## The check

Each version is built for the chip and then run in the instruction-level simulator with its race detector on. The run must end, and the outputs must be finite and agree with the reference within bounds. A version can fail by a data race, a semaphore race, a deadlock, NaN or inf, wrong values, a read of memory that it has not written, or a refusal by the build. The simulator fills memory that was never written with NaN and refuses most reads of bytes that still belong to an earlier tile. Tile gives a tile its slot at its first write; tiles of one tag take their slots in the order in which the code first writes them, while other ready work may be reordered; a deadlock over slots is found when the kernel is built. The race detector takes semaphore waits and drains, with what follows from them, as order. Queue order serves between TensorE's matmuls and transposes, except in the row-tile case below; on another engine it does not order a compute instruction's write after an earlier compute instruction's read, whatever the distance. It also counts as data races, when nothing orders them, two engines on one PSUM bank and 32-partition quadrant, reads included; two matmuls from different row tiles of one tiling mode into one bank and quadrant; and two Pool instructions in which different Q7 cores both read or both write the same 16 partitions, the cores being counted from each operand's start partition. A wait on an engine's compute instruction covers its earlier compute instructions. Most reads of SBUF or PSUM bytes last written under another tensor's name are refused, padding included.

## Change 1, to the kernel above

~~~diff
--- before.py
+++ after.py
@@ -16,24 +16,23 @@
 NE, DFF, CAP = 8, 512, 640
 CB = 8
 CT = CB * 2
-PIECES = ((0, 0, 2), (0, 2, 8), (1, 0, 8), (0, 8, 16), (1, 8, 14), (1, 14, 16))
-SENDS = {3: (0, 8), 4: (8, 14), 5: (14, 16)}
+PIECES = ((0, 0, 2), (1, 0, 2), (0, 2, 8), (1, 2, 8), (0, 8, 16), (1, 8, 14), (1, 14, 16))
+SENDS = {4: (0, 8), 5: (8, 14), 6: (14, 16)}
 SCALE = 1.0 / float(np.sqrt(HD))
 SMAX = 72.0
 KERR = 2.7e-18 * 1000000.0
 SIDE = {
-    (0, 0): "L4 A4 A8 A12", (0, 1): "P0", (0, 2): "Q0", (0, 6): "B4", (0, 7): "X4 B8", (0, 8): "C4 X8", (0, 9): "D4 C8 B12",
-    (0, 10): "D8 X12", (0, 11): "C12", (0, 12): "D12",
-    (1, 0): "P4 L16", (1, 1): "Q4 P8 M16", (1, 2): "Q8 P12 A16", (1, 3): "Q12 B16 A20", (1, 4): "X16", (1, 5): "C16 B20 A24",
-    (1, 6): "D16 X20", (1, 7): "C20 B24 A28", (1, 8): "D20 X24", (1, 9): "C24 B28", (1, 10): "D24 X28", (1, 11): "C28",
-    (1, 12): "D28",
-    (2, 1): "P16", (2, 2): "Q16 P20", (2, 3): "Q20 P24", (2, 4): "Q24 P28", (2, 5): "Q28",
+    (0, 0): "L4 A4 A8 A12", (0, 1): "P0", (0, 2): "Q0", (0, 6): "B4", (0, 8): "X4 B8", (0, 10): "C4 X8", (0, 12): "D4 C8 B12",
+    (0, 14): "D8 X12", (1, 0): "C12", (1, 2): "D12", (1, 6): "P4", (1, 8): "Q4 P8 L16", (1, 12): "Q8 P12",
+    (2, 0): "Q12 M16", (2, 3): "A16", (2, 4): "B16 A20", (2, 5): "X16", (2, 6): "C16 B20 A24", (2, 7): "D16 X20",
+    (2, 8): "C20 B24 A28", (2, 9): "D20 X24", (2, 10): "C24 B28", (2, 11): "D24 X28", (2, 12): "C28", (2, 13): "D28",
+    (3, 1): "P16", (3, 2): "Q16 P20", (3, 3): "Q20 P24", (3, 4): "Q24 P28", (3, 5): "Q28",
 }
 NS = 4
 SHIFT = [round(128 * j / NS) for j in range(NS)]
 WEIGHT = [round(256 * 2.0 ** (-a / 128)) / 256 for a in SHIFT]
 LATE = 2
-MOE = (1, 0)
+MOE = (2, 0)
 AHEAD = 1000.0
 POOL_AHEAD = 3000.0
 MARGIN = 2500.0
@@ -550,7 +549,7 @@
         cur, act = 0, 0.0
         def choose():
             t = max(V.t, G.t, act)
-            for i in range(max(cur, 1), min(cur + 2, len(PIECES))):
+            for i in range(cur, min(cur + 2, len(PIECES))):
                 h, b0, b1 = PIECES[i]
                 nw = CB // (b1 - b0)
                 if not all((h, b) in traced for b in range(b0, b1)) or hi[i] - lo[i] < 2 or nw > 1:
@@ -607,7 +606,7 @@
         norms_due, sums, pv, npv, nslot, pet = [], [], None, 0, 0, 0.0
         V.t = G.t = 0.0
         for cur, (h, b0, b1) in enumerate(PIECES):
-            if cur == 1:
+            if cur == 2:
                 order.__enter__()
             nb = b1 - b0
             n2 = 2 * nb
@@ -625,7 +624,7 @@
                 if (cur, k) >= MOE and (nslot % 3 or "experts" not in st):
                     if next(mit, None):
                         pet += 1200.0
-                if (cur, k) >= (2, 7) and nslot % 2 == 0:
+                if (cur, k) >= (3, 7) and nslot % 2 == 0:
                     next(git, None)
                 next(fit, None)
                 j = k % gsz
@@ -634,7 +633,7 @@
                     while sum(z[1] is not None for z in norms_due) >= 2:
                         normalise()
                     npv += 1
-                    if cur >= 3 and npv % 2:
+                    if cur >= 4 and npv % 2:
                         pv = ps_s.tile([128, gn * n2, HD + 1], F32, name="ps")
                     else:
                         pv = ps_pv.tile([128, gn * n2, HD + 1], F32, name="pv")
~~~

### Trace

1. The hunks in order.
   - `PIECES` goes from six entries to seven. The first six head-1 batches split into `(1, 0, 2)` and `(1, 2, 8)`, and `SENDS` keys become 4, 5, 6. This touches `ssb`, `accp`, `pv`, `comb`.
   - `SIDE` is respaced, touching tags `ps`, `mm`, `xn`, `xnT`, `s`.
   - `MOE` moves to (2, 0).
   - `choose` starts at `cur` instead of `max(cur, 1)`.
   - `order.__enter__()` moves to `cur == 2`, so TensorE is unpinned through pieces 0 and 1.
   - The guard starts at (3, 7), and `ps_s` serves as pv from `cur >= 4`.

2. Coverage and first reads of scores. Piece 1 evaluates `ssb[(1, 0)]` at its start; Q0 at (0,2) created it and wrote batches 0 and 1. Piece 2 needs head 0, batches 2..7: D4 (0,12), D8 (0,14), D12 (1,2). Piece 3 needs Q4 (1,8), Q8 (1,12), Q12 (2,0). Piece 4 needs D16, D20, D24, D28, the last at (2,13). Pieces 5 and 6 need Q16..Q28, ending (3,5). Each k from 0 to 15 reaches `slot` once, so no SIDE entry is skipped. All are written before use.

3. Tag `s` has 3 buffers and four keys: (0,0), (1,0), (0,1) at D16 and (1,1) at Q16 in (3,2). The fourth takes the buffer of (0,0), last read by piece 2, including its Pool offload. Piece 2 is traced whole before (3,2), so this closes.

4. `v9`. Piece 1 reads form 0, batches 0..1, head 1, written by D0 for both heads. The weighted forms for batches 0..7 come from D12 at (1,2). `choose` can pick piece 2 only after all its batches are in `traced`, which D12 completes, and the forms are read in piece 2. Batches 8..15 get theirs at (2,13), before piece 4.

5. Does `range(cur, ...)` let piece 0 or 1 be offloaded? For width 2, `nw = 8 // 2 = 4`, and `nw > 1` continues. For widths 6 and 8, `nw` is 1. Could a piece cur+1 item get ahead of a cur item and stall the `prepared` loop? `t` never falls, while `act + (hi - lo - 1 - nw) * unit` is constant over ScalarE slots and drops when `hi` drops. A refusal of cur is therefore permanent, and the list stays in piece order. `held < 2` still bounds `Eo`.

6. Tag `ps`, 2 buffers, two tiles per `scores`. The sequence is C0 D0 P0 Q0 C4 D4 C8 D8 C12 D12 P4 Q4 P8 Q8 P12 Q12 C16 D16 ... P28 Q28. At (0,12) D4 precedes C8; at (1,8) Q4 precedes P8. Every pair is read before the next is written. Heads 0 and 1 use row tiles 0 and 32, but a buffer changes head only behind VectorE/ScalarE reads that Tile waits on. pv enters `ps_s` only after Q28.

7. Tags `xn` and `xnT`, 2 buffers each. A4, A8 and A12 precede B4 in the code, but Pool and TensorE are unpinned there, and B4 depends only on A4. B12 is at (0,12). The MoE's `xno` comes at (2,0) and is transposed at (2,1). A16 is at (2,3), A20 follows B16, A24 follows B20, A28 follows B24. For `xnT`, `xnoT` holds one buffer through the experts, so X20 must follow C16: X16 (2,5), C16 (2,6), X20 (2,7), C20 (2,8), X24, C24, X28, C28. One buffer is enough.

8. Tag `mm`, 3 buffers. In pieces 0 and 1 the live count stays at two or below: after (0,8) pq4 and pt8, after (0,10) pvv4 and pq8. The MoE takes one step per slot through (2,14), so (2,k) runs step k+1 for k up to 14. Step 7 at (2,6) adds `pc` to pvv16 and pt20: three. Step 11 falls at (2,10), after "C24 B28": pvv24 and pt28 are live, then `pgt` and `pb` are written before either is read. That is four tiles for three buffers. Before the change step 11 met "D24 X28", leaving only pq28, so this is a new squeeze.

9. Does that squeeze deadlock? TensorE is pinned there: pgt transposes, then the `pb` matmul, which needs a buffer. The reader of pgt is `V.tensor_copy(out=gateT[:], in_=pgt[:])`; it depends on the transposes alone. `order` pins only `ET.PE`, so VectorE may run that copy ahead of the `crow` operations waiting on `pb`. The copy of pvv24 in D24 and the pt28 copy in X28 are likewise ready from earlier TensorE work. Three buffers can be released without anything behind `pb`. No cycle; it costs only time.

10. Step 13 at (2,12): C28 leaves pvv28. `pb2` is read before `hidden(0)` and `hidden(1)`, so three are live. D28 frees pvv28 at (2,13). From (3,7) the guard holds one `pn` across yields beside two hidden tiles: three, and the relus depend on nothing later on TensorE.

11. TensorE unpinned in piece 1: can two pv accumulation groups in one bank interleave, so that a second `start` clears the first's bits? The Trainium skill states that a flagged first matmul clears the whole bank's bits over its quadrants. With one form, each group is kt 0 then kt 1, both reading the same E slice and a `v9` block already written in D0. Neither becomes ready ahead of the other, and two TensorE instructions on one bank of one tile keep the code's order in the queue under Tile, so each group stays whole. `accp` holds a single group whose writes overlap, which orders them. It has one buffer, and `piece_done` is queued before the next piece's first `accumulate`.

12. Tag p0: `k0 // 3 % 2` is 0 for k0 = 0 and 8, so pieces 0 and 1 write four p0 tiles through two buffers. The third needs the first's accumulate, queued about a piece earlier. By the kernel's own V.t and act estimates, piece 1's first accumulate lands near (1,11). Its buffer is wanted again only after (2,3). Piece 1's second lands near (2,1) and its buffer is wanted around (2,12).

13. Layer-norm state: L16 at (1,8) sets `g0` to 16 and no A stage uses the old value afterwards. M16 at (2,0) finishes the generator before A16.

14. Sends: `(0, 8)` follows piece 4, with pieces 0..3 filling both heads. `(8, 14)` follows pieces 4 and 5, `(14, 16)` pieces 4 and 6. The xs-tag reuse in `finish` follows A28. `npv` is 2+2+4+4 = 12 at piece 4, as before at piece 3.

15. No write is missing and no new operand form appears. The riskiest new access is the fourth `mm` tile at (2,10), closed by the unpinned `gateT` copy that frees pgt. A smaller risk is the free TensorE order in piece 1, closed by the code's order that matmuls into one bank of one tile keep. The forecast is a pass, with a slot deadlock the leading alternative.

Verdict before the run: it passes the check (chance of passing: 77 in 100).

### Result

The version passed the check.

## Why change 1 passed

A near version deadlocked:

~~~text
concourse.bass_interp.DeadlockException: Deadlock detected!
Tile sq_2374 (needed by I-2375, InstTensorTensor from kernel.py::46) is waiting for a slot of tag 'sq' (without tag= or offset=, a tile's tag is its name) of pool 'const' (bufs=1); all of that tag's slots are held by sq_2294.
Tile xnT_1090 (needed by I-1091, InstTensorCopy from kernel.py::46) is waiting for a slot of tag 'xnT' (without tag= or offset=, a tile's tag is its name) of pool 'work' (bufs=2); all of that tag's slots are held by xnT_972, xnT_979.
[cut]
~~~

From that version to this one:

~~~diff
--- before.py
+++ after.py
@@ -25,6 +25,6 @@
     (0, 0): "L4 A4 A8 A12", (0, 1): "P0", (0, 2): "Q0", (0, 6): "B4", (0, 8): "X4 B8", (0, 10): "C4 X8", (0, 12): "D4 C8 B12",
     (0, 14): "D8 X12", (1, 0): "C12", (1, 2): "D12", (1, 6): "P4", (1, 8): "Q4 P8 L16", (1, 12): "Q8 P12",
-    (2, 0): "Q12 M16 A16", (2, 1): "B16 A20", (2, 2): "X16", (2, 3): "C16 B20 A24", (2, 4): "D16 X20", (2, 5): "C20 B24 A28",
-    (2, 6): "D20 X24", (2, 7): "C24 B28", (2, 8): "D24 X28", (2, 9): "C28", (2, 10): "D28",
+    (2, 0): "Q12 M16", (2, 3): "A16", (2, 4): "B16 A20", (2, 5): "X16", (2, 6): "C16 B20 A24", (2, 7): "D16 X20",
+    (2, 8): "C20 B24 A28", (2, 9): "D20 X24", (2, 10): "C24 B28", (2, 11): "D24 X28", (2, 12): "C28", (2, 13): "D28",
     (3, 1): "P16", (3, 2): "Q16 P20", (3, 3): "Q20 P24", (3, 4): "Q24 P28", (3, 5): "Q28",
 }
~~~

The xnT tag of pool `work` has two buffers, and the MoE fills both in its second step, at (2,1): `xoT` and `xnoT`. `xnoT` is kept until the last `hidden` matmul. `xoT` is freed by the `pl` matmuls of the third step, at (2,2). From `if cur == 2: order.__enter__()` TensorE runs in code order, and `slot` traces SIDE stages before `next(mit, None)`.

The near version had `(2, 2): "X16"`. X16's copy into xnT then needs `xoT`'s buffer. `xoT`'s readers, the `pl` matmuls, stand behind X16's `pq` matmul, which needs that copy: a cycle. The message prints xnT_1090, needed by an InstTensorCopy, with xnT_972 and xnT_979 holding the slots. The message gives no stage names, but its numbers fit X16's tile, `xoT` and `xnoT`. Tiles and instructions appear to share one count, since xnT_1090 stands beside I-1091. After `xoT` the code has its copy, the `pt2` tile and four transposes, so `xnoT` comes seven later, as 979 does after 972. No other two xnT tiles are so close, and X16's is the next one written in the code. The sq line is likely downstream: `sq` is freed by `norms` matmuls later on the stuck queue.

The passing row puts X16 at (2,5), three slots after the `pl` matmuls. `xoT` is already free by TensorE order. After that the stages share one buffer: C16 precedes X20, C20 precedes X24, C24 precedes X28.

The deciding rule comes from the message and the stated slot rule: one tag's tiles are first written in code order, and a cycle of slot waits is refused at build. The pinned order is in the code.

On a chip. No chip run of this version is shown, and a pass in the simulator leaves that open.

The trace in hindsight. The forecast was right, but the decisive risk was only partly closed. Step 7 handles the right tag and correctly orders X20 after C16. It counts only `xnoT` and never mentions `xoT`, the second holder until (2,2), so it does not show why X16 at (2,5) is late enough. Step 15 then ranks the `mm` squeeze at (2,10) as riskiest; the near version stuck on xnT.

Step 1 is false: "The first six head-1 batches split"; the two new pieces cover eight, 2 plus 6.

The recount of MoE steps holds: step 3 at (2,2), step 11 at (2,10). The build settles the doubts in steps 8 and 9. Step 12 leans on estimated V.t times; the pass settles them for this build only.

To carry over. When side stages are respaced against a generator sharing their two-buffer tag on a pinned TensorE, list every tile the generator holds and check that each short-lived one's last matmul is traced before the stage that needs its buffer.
------------------------------------------------
* TASK
For each line of the entries that holds the word "passed", pull that line out.

* REPLY TO THE EXERCISE
The version passed the check.
## Why change 1 passed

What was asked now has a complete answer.